TOPMEDIA – Lembaga riset Center of Economic and Law Studies (CELIOS) mengungkap besarnya potensi kerugian negara akibat makanan yang tidak termakan dalam program Makan Bergizi Gratis (MBG). Berdasarkan kajian internal mereka, nilai pemborosan anggaran diperkirakan bisa menembus Rp1,27 triliun setiap pekan.
Peneliti CELIOS, Isnawati Hidayah, menjelaskan bahwa keluhan mengenai MBG terus bermunculan, terutama dari kalangan orang tua siswa. Ia menyebut banyak makanan yang akhirnya dibuang, sementara selama ini belum ada perhitungan pasti mengenai besarnya kerugian yang ditimbulkan.
Untuk mengetahui potensi dampak finansialnya, CELIOS membuat simulasi perhitungan dengan dua skema: minimal dan maksimal. Dalam skenario minimal, diperkirakan sekitar 62 juta porsi makanan tidak dikonsumsi setiap minggu. Jika dikonversi ke nilai anggaran, kerugian mencapai sekitar Rp622 miliar per pekan.
Sementara itu, pada skenario maksimal, dengan asumsi tingkat penolakan makanan lebih tinggi, angka kerugian bisa melonjak hingga Rp1,27 triliun dalam sepekan. Menurut Isnawati, besaran tersebut sangat signifikan jika dibiarkan tanpa perbaikan tata kelola.

Penolakan makanan oleh siswa disebut dipengaruhi sejumlah faktor, seperti cita rasa yang kurang sesuai, persoalan kebersihan, hingga kualitas gizi yang dianggap belum optimal.
Sebagai gambaran, pada kuartal pertama tahun ini pemerintah mengalokasikan Rp62 triliun dari APBN untuk mendanai program MBG. Sementara sepanjang tahun lalu, realisasi anggaran program tersebut tercatat sebesar Rp51,5 triliun.
CELIOS juga membandingkan potensi dana terbuang itu dengan kebutuhan pembayaran iuran BPJS Kesehatan. Dalam skenario minimal, nilai dana yang terbuang setiap bulan setara dengan iuran BPJS bagi sekitar 15,5 juta orang selama satu bulan. Jika menggunakan hitungan maksimal, jumlahnya bahkan bisa mencakup sekitar 31,6 juta jiwa.
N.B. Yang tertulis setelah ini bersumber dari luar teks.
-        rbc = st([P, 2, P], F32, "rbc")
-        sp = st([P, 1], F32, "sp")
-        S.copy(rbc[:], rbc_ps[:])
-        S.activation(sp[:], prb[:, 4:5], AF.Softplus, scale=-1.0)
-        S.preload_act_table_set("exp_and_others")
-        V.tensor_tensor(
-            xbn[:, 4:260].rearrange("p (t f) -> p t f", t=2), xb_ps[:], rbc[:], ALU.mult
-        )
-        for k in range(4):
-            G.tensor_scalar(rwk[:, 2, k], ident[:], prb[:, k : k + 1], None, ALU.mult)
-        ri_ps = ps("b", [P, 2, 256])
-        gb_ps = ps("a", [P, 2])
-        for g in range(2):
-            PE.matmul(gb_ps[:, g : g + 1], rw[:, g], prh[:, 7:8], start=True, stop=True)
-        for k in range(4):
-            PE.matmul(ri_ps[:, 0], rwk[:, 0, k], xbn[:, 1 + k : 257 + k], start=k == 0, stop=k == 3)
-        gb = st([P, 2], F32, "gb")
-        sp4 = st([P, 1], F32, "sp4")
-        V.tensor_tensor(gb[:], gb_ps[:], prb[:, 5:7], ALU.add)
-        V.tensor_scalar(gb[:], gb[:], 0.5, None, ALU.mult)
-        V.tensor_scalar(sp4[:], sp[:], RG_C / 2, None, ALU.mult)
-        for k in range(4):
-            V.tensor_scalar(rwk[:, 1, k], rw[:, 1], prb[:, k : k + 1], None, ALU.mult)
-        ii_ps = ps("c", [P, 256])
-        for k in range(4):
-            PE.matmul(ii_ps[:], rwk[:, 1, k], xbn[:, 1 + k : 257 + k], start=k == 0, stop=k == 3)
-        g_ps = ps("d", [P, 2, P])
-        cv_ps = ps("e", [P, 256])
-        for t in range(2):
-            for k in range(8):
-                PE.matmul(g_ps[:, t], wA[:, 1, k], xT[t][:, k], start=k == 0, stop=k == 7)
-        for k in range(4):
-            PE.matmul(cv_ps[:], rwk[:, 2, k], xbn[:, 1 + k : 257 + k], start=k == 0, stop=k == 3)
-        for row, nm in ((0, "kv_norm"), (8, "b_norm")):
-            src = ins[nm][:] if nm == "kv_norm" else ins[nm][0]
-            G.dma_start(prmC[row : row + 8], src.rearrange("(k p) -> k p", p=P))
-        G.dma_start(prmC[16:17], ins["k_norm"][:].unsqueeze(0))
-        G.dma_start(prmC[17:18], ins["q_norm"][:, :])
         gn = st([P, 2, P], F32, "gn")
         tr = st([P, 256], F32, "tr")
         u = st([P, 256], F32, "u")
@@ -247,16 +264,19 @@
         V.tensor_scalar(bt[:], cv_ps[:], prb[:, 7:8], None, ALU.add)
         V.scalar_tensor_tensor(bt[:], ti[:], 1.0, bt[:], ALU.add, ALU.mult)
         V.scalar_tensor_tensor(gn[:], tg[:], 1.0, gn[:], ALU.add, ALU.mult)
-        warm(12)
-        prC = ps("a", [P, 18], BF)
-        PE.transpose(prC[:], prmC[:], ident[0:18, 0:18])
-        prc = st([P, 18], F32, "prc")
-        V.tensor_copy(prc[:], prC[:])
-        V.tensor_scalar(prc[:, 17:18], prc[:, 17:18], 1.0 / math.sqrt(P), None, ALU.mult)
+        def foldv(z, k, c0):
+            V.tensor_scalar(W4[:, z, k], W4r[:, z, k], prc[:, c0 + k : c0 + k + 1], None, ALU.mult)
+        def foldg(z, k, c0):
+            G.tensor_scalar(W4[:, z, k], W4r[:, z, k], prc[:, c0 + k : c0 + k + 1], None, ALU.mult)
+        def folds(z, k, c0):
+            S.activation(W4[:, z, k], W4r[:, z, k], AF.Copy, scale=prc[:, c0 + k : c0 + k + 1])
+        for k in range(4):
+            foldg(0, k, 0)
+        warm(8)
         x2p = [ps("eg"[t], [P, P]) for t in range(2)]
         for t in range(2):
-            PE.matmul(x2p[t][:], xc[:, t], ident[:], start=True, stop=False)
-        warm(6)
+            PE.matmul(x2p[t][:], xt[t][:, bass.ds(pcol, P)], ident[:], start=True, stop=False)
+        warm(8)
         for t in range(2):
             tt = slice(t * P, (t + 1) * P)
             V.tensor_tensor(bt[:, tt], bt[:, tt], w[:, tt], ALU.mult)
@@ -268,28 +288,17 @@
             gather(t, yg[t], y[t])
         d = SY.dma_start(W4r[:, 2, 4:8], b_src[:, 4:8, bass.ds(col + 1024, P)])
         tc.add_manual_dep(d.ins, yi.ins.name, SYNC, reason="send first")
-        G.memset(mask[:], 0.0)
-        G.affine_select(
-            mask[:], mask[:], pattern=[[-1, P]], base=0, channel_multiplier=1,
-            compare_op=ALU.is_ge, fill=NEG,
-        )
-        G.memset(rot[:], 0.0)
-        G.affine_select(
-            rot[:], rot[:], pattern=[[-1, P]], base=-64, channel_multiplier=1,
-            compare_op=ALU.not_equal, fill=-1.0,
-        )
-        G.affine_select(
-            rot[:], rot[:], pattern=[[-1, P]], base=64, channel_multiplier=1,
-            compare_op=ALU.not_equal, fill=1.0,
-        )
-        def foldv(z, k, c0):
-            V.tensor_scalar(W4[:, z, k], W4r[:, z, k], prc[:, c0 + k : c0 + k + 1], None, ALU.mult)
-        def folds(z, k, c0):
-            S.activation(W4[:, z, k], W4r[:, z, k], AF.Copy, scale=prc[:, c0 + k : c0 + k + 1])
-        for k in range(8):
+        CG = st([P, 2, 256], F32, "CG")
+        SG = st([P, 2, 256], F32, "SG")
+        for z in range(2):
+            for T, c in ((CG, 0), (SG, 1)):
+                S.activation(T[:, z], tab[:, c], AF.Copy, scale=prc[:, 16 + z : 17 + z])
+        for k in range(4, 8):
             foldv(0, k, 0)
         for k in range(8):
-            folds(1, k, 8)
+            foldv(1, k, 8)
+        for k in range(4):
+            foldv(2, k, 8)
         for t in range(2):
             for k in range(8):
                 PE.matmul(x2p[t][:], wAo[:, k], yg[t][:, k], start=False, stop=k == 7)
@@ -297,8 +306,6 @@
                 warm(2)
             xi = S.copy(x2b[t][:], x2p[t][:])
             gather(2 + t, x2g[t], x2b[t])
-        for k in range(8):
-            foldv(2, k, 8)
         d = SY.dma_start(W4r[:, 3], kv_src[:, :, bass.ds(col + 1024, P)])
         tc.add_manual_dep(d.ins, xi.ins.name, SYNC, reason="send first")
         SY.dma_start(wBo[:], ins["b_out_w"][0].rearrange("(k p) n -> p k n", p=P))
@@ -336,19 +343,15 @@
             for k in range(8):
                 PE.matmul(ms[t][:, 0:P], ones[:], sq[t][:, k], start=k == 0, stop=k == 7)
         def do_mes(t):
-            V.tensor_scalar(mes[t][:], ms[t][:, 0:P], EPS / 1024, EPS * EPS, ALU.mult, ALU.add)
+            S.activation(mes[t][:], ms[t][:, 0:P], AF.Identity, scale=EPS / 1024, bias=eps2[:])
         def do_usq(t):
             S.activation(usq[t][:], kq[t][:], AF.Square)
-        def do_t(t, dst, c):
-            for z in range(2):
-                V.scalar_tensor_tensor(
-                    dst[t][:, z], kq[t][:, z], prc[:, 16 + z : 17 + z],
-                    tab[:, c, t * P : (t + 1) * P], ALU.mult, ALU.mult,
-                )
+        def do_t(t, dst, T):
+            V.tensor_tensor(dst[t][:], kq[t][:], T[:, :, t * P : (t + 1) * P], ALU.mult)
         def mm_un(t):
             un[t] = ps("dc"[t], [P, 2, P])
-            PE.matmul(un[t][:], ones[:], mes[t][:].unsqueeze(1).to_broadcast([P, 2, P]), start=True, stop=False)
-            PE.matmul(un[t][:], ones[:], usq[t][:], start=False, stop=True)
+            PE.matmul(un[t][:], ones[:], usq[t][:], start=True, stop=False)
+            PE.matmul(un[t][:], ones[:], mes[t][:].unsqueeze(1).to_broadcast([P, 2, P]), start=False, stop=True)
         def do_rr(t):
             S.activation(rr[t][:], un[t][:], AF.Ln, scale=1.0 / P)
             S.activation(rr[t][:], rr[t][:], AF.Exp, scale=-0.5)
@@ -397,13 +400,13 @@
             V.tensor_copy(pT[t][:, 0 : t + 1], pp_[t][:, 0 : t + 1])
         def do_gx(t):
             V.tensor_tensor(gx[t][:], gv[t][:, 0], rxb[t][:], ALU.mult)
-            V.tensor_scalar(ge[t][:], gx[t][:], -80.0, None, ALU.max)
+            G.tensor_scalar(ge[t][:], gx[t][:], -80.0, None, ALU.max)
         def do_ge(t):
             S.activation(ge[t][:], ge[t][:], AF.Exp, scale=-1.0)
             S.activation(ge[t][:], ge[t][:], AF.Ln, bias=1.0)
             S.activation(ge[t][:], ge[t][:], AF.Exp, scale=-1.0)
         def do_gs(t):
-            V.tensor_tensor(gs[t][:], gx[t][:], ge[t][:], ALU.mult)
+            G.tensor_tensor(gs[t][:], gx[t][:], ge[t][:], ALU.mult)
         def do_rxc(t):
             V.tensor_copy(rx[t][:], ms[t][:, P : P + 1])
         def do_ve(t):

Melihat besarnya potensi pemborosan, CELIOS mendorong pemerintah menghentikan sementara pelaksanaan MBG. Moratorium tersebut dinilai perlu agar bisa dilakukan pembenahan menyeluruh, mulai dari sistem distribusi hingga tata kelola program. Selain itu, lembaga tersebut juga menekankan pentingnya audit terbuka dan evaluasi komprehensif guna mencegah kerugian anggaran yang lebih besar di masa mendatang. (*)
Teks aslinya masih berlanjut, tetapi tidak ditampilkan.